Still-waking sleep, that is not what it is!
This love feel I, that feel no love in this.
Dost thou not laugh?
BENVOLIO:
No, coz, I rather weep.
ROMEO:
Good heart, at what?
BENVOLIO:
At thy good heart's oppression.
ROMEO:
Why, such is love's transgression.
Griefs of mine own lie heavy in my breast,
Which thou wilt propagate, to have it prest
With more of thine: this love that thou hast shown
Doth add more grief to too much of mine own.
Love is a smoke raised with the fume of sighs;
Being purged, a fire sparkling in lovers' eyes;
Being vex'd a sea nourish'd with lovers' tears:
What is it else? a madness most discreet,
A choking gall and a preserving sweet.
Farewell, my coz.
BENVOLIO:
Soft! I will go along;
An if you leave me so, you do me wrong.
ROMEO:
Tut, I have lost myself; I am not here;
This is not Romeo, he's some other where.
BENVOLIO:
Tell me in sadness, who is that you love.
ROMEO:
What, shall I groan and tell thee?
BENVOLIO:
Groan! why, no.
But sadly tell me who.
ROMEO:
Bid a sick man in sadness make his will:
Ah, word ill urged to one that is so ill!
In sadness, cousin, I do love a woman.
BENVOLIO:
I aim'd so near, when I supposed you loved.
ROMEO:
A right good mark-man! And she's fair I love.
BENVOLIO:
A right fair mark, fair coz, is soonest hit.
ROMEO:
Well, in that hit you miss: she'll not be hit
With Cupid's arrow; she hath Dian's wit;
And, in strong proof of chastity well arm'd,
From love's weak childish bow she lives unharm'd.

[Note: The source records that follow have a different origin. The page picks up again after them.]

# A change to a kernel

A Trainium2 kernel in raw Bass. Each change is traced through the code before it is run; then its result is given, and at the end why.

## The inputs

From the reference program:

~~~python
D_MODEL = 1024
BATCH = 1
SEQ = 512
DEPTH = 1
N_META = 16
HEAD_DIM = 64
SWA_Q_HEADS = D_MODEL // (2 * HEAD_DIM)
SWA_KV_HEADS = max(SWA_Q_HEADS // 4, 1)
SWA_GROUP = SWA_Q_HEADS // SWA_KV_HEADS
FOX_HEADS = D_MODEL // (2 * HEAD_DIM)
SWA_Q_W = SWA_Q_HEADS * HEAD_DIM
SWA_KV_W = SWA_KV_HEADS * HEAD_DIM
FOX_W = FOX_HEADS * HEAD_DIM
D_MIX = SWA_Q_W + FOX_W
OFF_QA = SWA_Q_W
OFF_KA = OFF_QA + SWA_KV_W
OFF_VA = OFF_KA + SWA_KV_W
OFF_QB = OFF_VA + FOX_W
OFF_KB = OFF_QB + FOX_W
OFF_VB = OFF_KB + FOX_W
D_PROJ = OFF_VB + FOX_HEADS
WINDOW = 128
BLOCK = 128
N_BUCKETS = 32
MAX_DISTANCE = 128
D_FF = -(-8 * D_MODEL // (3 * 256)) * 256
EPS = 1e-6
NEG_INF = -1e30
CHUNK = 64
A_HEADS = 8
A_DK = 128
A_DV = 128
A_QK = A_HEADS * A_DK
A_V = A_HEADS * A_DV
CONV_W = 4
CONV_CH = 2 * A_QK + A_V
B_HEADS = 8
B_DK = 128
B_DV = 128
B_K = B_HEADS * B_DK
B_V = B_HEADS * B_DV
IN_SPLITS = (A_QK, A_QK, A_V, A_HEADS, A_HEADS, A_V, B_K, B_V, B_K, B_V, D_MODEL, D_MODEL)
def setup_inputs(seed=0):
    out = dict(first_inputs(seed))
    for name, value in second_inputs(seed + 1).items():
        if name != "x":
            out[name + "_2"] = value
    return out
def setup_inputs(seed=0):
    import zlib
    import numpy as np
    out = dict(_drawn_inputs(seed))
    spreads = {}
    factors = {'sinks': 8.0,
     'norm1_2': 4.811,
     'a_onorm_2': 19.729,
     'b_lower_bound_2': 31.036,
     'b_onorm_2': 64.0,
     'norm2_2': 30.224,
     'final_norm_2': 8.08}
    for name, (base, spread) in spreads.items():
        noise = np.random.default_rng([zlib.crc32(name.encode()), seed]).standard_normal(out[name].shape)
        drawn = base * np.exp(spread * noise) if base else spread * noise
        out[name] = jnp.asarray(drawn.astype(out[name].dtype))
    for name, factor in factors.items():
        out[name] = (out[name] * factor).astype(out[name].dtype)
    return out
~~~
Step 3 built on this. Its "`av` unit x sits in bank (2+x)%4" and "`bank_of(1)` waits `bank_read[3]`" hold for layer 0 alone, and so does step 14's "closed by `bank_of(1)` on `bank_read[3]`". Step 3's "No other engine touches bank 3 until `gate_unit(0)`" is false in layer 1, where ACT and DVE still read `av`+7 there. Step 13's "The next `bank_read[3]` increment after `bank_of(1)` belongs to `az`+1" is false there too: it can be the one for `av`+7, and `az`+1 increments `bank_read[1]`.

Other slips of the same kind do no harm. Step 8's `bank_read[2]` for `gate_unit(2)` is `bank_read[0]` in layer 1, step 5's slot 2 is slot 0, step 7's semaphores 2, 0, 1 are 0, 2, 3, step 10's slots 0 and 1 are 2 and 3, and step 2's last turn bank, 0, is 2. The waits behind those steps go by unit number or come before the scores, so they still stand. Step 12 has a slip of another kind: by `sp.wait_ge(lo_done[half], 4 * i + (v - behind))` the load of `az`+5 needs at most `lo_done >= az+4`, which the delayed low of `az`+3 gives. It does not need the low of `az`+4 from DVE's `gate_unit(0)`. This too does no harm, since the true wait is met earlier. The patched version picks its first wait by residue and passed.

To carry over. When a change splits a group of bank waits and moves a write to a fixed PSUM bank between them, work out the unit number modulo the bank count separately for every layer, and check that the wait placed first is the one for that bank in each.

She will not stay the siege of loving terms,
Nor bide the encounter of assailing eyes,
Nor ope her lap to saint-seducing gold:
O, she is rich in beauty, only poor,
That when she dies with beauty dies her store.
BENVOLIO:
Then she hath sworn that she will still live chaste?
ROMEO:
She hath, and in that sparing makes huge waste,
For beauty starved with her severity
Cuts beauty off from all posterity.
She is too fair, too wise, wisely too fair,
To merit bliss by making me despair:
She hath forsworn to love, and in that vow
Do I live dead that live to tell it now.
BENVOLIO:
Be ruled by me, forget to think of her.
ROMEO:
O, teach me how I should forget to think.
BENVOLIO:
By giving liberty unto thine eyes;
Examine other beauties.
ROMEO:
'Tis the way
To call hers exquisite, in question more:
These happy masks that kiss fair ladies' brows
Being black put us in mind they hide the fair;
He that is strucken blind cannot forget
The precious treasure of his eyesight lost:
Show me a mistress that is passing fair,
What doth her beauty serve, but as a note
Where I may read who pass'd that passing fair?
Farewell: thou canst not teach me to forget.
BENVOLIO:
I'll pay that doctrine, or else die in debt.